EXERCISE GOAL:
Please set down each line of the material exactly.

GIVEN DATA:
<<<<

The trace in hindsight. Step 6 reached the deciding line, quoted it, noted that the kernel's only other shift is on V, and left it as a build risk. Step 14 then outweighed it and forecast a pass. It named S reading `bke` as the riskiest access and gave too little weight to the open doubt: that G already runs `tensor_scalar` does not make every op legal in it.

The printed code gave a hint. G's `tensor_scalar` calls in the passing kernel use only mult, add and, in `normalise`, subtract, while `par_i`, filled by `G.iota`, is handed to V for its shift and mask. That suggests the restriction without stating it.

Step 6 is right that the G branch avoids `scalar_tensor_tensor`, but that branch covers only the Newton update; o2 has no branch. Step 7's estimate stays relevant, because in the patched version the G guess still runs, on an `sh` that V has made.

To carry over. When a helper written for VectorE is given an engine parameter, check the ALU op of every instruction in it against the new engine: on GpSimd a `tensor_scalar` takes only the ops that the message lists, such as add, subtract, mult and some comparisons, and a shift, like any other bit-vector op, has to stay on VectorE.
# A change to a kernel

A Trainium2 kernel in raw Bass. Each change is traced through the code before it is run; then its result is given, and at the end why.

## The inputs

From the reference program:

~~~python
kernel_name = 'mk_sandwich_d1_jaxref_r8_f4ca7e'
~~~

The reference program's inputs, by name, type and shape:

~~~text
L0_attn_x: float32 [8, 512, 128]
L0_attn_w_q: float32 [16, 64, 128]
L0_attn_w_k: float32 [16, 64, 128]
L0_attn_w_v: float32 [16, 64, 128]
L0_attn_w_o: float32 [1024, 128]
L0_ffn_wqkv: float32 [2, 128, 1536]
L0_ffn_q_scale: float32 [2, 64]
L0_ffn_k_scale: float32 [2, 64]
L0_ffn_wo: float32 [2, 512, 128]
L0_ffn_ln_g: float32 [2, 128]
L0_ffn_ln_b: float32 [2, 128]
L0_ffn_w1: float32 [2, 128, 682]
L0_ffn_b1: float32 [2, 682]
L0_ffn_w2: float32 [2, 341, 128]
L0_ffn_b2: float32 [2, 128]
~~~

>>>>

SOLUTION TO THE PROBLEM:
The trace in hindsight. Step 6 reached the deciding line, quoted it, noted that the kernel's only other shift is on V, and left it as a build risk. Step 14 then outweighed it and forecast a pass. It named S reading `bke` as the riskiest access and gave too little weight to the open doubt: that G already runs `tensor_scalar` does not make every op legal in it.

The printed code gave a hint. G's `tensor_scalar` calls in the passing kernel use only mult, add and, in `normalise`, subtract, while `par_i`, filled by `G.iota`, is handed to V for its shift and mask. That suggests the restriction without stating it.

Step 6 is right that the G branch avoids `scalar_tensor_tensor`, but that branch covers only the Newton update; o2 has no branch. Step 7's estimate stays relevant, because in the patched version the G guess still runs, on an `sh` that V has made.

To carry over. When a helper written for VectorE is given an engine parameter, check the ALU op of every instruction in it against the new engine: on GpSimd a `tensor_scalar` takes only the ops that the message lists, such as add, subtract, mult and some comparisons, and a shift, like any other bit-vector op, has to stay on VectorE.
# A change to a kernel

A Trainium2 kernel in raw Bass. Each change is traced through the code before it is run; then its result is given, and at the end why.

## The inputs

From the reference program:

~~~python
kernel_name = 'mk_sandwich_d1_jaxref_r8_f4ca7e'
~~~

The reference program's inputs, by name, type and shape:

~~~text
L0_attn_x: float32 [8, 512, 128]
L0_attn_w_q: float32 [16, 64, 128]
L0_attn_w_k: float32 [16, 64, 128]
L0_attn_w_v: float32 [16, 64, 128]
L0_attn_w_o: float32 [1024, 128]
L0_ffn_wqkv: float32 [2, 128, 1536]
L0_ffn_q_scale: float32 [2, 64]
L0_ffn_k_scale: float32 [2, 64]
L0_ffn_wo: float32 [2, 512, 128]
L0_ffn_ln_g: float32 [2, 128]
L0_ffn_ln_b: float32 [2, 128]
L0_ffn_w1: float32 [2, 128, 682]
L0_ffn_b1: float32 [2, 682]
L0_ffn_w2: float32 [2, 341, 128]
L0_ffn_b2: float32 [2, 128]
~~~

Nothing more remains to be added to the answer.